Enthusing about the joys of motherhood is hardly anything new in Hollywood circles. But as British actress Alex Kingston prepares to celebrate her daughter Salome’s first birthday this week, it’s hard to begrudge her the joy she so obviously feels about being a mum - for ten years, the ER star believed she might never be able to have a baby.
It took two gruelling courses of IVF treatment before Alex, the former wife of English Patient actor Ralph Fiennes and now married to German journalist Florian Haertel, was able to conceive. “When you’ve believed for the past ten years that you’re never going to be a mother when it finally happens you really appreciate it and never forget how lucky you are,” she said in an interview with Britain’s Sunday Express. “It’s amazing. All mothers will say this, but it’s all at once fabulous, frustrating exhausting and all-consuming.”

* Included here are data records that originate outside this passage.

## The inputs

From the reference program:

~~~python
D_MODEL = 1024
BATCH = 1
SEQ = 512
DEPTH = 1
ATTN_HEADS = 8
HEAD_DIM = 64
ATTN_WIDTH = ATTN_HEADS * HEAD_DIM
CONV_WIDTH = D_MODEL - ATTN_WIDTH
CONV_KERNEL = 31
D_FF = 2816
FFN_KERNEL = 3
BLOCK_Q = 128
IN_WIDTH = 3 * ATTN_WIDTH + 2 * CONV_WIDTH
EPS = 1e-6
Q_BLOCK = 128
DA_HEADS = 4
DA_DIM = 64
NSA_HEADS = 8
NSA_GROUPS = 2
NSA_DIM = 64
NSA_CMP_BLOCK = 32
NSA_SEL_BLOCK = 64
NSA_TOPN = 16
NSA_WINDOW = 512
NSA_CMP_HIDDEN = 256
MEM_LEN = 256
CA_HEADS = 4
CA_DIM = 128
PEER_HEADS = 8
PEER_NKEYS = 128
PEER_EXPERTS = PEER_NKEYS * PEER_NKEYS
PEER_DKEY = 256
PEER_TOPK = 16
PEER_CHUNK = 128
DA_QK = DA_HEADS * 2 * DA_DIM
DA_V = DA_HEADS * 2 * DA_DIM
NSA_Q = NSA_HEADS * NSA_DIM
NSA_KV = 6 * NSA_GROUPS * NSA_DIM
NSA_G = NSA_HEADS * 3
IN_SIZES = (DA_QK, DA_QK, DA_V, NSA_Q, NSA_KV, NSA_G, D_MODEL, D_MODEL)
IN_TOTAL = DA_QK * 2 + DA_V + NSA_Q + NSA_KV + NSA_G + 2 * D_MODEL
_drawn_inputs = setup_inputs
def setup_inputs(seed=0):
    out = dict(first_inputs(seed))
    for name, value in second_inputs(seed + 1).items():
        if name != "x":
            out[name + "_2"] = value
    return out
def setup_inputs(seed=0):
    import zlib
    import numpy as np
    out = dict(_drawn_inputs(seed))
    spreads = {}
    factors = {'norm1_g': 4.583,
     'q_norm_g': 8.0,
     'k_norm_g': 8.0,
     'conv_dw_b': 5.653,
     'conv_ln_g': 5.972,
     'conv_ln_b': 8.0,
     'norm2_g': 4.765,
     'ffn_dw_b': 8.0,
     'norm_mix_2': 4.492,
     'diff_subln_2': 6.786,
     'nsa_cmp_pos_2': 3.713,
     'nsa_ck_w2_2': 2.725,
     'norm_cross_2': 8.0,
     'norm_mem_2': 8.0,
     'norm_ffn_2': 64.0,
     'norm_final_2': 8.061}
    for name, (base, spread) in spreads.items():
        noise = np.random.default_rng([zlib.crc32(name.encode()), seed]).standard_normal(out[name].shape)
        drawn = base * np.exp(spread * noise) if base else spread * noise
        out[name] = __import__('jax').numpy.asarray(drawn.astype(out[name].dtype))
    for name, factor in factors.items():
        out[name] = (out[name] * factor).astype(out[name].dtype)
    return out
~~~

Knowing that she wanted children since she was 18, Alex had always assumed that she would become a mum. But during her first marriage, it became apparent that “it wasn’t going to happen naturally for whatever reason”. “Actually, there was nothing wrong, it was just one of those things…” she reveals. So, despite working 15 hours a day on the popular US TV series ER at the time, she decided to opt for IVF treatment. Fear of failure meant she kept the decision secret from friends. “I was convinced I wasn’t going to get pregnant, so it was a huge surprise when it did happen,” says the 38-year-old actress.
Now the couple are thinking about trying for a second child. “I would be prepared to do the IVF again. The treatment wouldn’t be so stressful this time because there’s no fear of the unknown,” she reveals. Despite her new role, the former Royal Academy of Dramatic Art student and Royal Shakespeare Company member has no plans to ease up on her career – although the decision has caused the odd twinge. “I feel if I wanted this child so badly then why am I not at home? I should be with her. But at the same time, I have an incredible husband who has given up his work to be a full-time father, and I have the luxury of doing a job where I’m not working nine to five. So I actually think the baby gets a very good deal.”